Clube dos 14 – Os esforços da Fapesp colocaram a rede brasileira em um clube de 14 grupos que concluíram um sequenciamento genético no eixo EUA–Europa–Japão. Mas há o risco de se perder os rendimentos da descoberta se algumas medidas não forem tomadas rapidamente. Essa é a avaliação do biólogo Fernando Reinach, titular do Instituto de Química da USP, professor da Faculdade de Medicina da Cornell University, nos Estados Unidos, e um dos pesquisadores da rede. “O problema é a falta de relacionamento entre as universidades, seus pesquisadores e os grupos interessados em investir no Brasil para que esse conhecimento básico permita o desenvolvimento de remédios ou sistemas de combate à praga do amarelinho”, afirma Reinach.
Em outros países, o trabalho de desenvolver remédios a partir das descobertas acadêmicas fica, segundo o pesquisador, a cargo de pequenas e médias empresas de biotecnologia apoiadas por investidores que apostam no risco.
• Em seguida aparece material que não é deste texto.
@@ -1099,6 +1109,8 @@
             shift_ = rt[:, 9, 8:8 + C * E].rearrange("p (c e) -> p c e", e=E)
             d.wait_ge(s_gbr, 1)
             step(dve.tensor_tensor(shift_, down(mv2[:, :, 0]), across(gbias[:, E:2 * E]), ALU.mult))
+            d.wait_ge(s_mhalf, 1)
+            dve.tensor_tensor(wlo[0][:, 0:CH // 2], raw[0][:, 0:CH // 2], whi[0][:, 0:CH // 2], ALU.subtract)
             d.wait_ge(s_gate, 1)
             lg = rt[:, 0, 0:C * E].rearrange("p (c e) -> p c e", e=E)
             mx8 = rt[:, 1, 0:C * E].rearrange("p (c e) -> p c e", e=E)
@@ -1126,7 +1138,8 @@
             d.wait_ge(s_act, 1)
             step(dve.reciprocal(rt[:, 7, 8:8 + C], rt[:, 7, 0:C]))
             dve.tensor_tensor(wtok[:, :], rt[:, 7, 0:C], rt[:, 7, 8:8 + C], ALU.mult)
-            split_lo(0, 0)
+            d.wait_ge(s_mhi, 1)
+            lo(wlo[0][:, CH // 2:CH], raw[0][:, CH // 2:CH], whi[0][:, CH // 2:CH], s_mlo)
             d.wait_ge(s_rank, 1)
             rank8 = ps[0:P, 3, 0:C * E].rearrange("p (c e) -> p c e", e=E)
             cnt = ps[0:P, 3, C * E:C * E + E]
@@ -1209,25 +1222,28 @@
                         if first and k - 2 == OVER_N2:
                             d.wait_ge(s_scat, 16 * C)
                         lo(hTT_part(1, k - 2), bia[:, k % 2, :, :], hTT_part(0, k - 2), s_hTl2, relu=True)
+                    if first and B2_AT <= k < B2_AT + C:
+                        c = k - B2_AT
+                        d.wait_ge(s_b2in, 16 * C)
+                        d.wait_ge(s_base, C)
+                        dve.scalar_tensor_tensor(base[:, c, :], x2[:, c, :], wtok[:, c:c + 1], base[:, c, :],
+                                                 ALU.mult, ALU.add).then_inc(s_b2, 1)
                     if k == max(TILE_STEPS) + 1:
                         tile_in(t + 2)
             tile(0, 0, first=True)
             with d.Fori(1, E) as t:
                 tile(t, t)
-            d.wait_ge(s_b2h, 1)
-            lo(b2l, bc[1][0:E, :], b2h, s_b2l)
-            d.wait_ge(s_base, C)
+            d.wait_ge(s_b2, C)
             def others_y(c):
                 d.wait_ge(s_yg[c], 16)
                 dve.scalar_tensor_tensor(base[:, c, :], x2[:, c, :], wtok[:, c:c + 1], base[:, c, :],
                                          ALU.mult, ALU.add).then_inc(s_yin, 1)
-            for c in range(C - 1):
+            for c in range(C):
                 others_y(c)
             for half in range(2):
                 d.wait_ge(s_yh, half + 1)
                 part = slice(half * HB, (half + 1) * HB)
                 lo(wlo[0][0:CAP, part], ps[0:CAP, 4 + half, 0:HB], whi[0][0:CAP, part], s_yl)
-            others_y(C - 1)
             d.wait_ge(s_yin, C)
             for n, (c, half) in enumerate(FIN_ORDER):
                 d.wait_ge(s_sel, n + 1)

Descoberta a fórmula, ela é vendida aos grandes laboratórios e grupos do setor, que depois irão pagar direitos às universidades de acordo com a venda. “O que produz boas patentes e resultados financeiros são as soluções encontradas em função dos estudos. Publicar é do jogo, mas a divulgação implicará perda de vantagem competitiva. Se os 21 projetos bancados pela Fapesp não produzirem resultados, empresas internacionais estruturadas poderão desenvolver substâncias contra a praga do amarelinho, patentear esses trabalhos e lucrar muito a partir do conhecimento produzido por nós”, diz o biólogo. José Fernando Perez, da Fapesp, discorda do colega. “Não se pode fazer pesquisa e depois sentar em cima de tudo. O Brasil produz 1% dos artigos científicos publicados no mundo. Se soubermos ler com cuidado e competência os 99% que foram feitos pelos outros, também poderemos tirar proveito. A via é de mão dupla. No fundo, o pesquisador quer mesmo é produzir, de preferência no limite do conhecimento”, acredita o diretor Perez. O importante é que a ciência brasileira continue a caminhar. Mesmo que seja com polêmicas.